Because of these differences in intention, simply comparing Tweet counts is only meaningful when the deletion policy is explicitly taken into account and quantified. This is not an easy task, as Twitter’s rules confound this kind of analysis (you can’t ask Twitter for deleted tweets, so you don’t know how many there are). I know of at least one study that does not follow their terms and conditions. Tempting though it is to break the rules, I cannot recommend it.

Changes since June 2017

The Event Data service has not changed conceptually since June 2017, but since then we have introduced a few supporting components. Whilst Evidence Records have been around for a long time, the Evidence Logs have now become available. They allow bulk analysis our our performance easy. Every day’s worth of activity is available in a single (large!) log file. This explains, in excruciating detail, everything that happened on that day. This includes all the times we found potential matches but they didn’t work out.

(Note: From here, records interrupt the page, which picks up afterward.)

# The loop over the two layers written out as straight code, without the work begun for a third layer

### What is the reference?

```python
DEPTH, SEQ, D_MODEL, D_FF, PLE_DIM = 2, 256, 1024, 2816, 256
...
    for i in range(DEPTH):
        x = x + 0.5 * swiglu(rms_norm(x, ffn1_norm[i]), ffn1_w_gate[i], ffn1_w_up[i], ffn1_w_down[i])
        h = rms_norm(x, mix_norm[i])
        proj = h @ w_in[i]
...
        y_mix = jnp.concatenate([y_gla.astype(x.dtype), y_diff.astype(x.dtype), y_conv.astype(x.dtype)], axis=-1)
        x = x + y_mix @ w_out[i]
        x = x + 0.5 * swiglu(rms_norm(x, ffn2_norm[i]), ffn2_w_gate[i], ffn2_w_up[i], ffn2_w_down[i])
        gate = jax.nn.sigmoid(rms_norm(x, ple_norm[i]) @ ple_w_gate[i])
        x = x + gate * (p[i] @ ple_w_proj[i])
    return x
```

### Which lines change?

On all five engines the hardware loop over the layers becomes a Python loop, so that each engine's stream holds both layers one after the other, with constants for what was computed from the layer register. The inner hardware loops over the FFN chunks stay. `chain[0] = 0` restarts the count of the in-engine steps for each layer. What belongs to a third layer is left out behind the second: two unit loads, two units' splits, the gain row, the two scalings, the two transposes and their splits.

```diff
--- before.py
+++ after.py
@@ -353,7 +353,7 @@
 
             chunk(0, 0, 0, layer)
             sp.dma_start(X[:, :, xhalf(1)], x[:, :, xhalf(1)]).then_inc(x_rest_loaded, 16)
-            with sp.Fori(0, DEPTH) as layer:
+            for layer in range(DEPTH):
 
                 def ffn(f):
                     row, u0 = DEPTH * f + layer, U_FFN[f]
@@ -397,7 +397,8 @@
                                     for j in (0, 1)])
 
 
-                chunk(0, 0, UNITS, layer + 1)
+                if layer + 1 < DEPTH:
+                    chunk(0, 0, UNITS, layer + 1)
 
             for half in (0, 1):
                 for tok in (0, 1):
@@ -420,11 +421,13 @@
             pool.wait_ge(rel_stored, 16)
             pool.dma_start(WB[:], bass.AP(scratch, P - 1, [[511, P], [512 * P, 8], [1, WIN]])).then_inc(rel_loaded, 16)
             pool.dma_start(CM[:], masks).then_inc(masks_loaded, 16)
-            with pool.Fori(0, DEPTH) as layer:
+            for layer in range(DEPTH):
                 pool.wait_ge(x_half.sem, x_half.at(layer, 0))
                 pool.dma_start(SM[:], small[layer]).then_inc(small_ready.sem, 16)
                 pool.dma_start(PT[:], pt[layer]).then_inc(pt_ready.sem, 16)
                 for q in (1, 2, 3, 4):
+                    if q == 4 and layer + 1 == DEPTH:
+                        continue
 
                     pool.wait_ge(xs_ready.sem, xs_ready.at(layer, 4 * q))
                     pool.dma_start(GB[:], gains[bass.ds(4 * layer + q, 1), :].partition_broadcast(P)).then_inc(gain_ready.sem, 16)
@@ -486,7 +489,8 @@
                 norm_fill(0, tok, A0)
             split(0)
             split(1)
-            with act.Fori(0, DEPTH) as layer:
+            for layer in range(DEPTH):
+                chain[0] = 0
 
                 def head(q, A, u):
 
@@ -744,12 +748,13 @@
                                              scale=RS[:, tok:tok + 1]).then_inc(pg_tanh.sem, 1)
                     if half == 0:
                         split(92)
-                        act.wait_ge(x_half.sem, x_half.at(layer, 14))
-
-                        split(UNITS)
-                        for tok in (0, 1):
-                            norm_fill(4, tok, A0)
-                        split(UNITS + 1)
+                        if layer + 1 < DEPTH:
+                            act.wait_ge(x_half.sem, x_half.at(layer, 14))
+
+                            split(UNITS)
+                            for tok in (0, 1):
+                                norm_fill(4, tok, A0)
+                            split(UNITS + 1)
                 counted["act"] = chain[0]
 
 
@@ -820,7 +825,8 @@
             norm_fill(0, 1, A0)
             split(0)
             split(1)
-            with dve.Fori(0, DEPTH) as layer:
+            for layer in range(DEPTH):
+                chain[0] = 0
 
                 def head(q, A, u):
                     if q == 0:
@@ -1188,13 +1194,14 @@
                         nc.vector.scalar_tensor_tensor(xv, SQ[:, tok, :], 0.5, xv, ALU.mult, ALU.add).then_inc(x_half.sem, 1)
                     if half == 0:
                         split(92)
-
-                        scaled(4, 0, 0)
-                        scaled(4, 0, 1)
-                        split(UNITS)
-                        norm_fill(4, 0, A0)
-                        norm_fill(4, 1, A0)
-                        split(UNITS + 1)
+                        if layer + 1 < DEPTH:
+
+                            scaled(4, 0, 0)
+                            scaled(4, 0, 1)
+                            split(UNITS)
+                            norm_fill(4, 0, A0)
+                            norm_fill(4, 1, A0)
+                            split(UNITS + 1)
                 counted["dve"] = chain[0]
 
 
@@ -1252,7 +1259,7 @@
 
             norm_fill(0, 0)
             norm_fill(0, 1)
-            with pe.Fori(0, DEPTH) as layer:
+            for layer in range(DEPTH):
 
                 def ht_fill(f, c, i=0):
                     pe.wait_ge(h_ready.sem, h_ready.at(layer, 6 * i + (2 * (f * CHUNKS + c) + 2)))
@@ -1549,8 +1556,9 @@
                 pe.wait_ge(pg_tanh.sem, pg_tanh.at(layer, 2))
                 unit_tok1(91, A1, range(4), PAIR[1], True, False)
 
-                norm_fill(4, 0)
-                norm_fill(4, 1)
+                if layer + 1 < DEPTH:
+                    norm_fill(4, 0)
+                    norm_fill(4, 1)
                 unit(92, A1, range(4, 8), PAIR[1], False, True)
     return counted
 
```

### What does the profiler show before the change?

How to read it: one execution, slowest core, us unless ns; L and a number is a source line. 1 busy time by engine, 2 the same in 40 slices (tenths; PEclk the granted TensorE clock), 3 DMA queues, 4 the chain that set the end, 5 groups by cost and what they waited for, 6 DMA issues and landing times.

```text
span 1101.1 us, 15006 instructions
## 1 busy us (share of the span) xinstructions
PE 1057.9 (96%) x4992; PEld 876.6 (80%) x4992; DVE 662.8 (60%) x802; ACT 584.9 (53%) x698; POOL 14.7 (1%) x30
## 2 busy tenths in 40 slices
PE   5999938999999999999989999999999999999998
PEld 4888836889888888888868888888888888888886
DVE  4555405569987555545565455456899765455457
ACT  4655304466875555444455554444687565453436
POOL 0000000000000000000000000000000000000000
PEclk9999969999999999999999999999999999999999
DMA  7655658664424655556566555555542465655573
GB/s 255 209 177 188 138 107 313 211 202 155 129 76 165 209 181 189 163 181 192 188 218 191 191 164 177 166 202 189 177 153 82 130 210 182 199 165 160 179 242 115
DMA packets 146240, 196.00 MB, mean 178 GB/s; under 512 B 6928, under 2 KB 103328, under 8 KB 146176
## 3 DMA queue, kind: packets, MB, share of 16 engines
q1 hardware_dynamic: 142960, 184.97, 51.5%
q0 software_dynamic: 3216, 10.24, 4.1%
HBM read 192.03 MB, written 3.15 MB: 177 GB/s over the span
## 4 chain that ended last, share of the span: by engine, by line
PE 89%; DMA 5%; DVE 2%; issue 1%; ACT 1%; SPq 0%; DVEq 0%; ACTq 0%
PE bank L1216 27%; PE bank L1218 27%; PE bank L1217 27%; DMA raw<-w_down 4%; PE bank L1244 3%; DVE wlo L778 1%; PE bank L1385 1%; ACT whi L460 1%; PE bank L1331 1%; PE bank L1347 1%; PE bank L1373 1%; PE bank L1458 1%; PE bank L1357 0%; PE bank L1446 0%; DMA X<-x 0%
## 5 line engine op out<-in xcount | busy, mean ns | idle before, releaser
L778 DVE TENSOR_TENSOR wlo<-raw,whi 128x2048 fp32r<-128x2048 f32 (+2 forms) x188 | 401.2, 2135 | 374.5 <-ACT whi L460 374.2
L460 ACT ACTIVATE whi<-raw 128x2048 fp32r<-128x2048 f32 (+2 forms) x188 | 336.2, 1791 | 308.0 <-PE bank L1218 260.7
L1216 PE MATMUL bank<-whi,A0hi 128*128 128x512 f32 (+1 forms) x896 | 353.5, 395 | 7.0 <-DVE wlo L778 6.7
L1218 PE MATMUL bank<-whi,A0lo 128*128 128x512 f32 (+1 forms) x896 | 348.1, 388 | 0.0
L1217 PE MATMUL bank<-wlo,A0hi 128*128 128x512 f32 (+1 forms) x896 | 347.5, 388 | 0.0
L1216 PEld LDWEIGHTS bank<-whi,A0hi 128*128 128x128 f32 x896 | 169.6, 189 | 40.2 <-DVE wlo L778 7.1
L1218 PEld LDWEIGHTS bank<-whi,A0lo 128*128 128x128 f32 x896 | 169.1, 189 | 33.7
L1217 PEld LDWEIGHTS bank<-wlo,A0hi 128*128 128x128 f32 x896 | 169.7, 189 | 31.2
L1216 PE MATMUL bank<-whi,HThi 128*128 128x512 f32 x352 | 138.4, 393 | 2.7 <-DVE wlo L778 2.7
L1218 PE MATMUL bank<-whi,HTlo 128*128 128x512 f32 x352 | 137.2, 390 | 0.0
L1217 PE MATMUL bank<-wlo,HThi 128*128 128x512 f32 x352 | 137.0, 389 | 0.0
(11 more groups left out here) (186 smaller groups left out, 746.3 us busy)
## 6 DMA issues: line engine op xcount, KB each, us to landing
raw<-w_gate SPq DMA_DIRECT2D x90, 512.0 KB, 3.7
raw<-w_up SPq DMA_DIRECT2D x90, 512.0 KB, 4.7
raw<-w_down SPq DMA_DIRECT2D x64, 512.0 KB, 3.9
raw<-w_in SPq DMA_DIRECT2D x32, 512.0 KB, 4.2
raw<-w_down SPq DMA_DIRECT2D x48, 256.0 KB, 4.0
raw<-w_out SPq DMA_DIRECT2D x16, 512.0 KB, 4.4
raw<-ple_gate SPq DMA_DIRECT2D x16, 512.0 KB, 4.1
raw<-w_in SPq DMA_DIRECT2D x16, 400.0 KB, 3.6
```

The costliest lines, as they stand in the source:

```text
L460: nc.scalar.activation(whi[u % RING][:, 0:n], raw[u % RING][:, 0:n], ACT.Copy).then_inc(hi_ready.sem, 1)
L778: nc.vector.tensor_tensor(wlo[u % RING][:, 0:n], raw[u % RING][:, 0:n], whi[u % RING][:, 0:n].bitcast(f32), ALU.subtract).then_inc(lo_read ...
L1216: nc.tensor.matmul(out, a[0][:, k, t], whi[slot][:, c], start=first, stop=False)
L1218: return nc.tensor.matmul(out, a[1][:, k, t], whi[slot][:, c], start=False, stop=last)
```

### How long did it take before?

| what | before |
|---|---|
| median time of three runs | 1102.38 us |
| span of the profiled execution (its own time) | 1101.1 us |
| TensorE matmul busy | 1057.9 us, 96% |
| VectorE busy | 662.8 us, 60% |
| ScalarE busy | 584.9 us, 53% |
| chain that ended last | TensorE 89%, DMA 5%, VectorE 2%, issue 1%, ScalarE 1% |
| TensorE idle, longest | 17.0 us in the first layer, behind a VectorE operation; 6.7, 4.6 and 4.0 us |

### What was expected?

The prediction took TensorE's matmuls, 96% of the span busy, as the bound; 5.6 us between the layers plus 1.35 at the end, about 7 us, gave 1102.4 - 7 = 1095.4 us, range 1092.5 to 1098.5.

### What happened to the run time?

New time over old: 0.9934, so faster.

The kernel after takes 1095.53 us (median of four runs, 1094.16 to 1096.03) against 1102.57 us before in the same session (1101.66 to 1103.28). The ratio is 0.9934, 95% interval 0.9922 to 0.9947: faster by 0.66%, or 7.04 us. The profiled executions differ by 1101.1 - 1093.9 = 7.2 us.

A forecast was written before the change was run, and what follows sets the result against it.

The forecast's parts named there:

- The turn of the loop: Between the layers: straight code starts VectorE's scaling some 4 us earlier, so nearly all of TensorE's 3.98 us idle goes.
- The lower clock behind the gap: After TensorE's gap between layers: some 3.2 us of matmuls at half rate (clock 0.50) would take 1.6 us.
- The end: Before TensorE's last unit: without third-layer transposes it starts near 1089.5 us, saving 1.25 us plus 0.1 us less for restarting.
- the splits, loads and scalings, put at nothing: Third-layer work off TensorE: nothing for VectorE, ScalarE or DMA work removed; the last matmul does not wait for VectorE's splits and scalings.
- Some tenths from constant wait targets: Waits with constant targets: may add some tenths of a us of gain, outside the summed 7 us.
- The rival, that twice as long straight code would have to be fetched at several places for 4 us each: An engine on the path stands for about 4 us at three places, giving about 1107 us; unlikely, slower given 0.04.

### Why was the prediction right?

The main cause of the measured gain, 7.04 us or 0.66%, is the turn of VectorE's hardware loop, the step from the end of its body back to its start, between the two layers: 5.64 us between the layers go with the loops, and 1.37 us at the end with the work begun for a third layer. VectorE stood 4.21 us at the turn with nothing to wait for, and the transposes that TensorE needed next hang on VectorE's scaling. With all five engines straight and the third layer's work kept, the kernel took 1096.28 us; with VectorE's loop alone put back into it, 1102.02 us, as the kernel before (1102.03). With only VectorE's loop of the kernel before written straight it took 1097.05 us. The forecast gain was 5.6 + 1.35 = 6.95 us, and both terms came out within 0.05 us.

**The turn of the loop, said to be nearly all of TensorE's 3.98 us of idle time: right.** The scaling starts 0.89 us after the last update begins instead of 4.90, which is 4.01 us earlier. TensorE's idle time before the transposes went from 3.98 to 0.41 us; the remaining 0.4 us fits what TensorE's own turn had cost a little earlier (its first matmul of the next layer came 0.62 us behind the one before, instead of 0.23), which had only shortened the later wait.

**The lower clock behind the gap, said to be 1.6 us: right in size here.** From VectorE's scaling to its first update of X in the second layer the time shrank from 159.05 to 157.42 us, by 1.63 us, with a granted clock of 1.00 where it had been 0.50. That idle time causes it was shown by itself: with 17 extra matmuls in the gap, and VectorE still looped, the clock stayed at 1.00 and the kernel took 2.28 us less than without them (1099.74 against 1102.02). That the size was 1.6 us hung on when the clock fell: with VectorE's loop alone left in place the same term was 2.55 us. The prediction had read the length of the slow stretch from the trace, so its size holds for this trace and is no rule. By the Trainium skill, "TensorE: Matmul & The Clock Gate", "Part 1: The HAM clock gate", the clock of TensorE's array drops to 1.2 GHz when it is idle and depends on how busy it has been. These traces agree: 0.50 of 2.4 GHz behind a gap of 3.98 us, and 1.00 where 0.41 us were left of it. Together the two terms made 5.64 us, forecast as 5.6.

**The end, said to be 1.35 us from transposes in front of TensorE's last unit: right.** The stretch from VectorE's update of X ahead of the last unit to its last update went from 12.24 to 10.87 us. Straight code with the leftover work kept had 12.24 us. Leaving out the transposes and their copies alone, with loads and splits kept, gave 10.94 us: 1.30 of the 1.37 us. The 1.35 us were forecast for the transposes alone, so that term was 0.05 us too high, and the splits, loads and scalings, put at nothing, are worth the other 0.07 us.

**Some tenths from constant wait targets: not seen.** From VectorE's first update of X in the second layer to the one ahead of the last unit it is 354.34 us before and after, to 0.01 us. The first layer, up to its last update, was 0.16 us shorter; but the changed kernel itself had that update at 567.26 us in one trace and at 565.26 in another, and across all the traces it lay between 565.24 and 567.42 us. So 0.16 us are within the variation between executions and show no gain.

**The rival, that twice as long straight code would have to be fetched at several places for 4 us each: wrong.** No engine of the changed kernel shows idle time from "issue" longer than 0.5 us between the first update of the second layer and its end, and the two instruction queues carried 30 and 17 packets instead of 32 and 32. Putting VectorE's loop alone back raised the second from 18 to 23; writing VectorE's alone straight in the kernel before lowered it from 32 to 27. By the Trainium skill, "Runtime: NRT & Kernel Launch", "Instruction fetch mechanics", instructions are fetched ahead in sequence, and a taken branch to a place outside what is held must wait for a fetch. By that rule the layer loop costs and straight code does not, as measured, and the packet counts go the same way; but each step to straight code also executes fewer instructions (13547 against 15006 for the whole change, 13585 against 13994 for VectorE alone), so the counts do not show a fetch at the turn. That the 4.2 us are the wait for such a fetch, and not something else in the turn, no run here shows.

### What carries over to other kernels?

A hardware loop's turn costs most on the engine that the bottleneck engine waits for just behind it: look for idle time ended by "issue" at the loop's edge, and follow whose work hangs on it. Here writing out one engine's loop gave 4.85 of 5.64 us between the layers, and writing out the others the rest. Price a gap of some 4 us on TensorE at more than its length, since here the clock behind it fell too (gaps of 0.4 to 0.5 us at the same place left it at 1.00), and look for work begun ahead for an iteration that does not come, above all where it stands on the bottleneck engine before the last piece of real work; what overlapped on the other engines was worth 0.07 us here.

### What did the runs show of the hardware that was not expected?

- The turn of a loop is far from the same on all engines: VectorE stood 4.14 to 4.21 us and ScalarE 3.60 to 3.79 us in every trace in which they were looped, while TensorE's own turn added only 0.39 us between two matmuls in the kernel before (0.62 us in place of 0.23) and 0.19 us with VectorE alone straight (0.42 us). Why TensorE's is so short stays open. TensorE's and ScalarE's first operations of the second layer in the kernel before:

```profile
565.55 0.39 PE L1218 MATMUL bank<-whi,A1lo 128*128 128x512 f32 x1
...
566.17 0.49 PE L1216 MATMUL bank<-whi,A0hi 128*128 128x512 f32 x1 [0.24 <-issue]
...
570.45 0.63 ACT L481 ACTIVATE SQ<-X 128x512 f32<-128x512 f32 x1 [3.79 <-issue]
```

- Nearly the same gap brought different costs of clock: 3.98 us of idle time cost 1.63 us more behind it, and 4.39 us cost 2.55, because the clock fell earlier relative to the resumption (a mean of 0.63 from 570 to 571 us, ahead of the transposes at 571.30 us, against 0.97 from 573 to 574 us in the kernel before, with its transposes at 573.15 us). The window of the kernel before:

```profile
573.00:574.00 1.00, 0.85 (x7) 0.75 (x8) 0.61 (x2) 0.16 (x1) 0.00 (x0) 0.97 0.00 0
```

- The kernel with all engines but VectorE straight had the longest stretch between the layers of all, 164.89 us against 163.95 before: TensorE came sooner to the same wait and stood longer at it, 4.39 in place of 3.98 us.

We have also changed our Wikipedia data model relatively recently. Previously we represented each conceptual Wikipedia article as a separate entity to its individual versions. We also represented the relationship between Wikipedia article versions. The new, simplified model, captures the same data (each reference in revision of each page), but in an easier to understand model. It is still a lot of detail, which means a lot of data.

Over the past couple of years we have experimented with different methods for Twitter compliance. We have now settled on a schedule for checking each Twitter Event for deletion. The result is still the same, but the behaviour is now more regular.

Lagotto History

No mention was made of Event Data’s history and, as it is being compared to Lagotto, it is worth pointing out. When we started the project a few years ago, we intended to use Lagotto. Through an experimental trial period, in which time I worked very closely with Martin Fenner (who is largely responsible for Lagotto), we refined the data model. What we call an Event in Event Data began life as a Deposit in Lagotto. The Event Data’s schema is the Lagotto schema.

Lagotto was created by PLOS (originally as PLOS ALM) to collect article level metrics for individual publishers (in the first instance, PLOS). As we trialled it at Crossref we realised that it didn’t align with our objective to collect references instead of metrics, and the architecture was unsuitable for running as industry infrastructure. Our DOI metadata records individual references (rather than simple reference counts) and individual author IDs, (not simply “how many authors”). In the same way, we wanted to collect individual Tweet IDs, not just counts.

I am very grateful for Martin’s work on Lagotto. He is now Technical Director at DataCite, and Event Data is a joint project between Crossref and DataCite.

Conclusion

The authors have done a great job in understanding a range of providers that all seem to do approximately the same thing, but all do it a little differently. Whilst I hope that future studies will compare sources in more detail, I am glad that they found a method that applies to the current commonalities of all of the providers.

Crossref Event Data is a new paradigm in an established field. The extant players in this field are vertically integrated (collect their own data and do their own analysis), and our entry, like our other activities, deliberately focuses only on the infrastructure part of the chain.

Community data lives and dies by community scrutiny and uptake. We need people to conduct studies and analysis, and by making everything open we can help foster inquisitive altmetrics consumers and researchers.

There is a balance to be struck between giving people something that’s easy to use and something that’s precise but requires more effort to interpret. The length of the Event Data User Guide is testament to how much effort has been put into explaining how each data point is collected, but it also illustrates the complexity of the system. We would like to make the data, software and documentation “as simple as possible but no simpler”. I hope we’ve made progress since the study was started, but there is always room for improvement.

I hope this study is the first of many!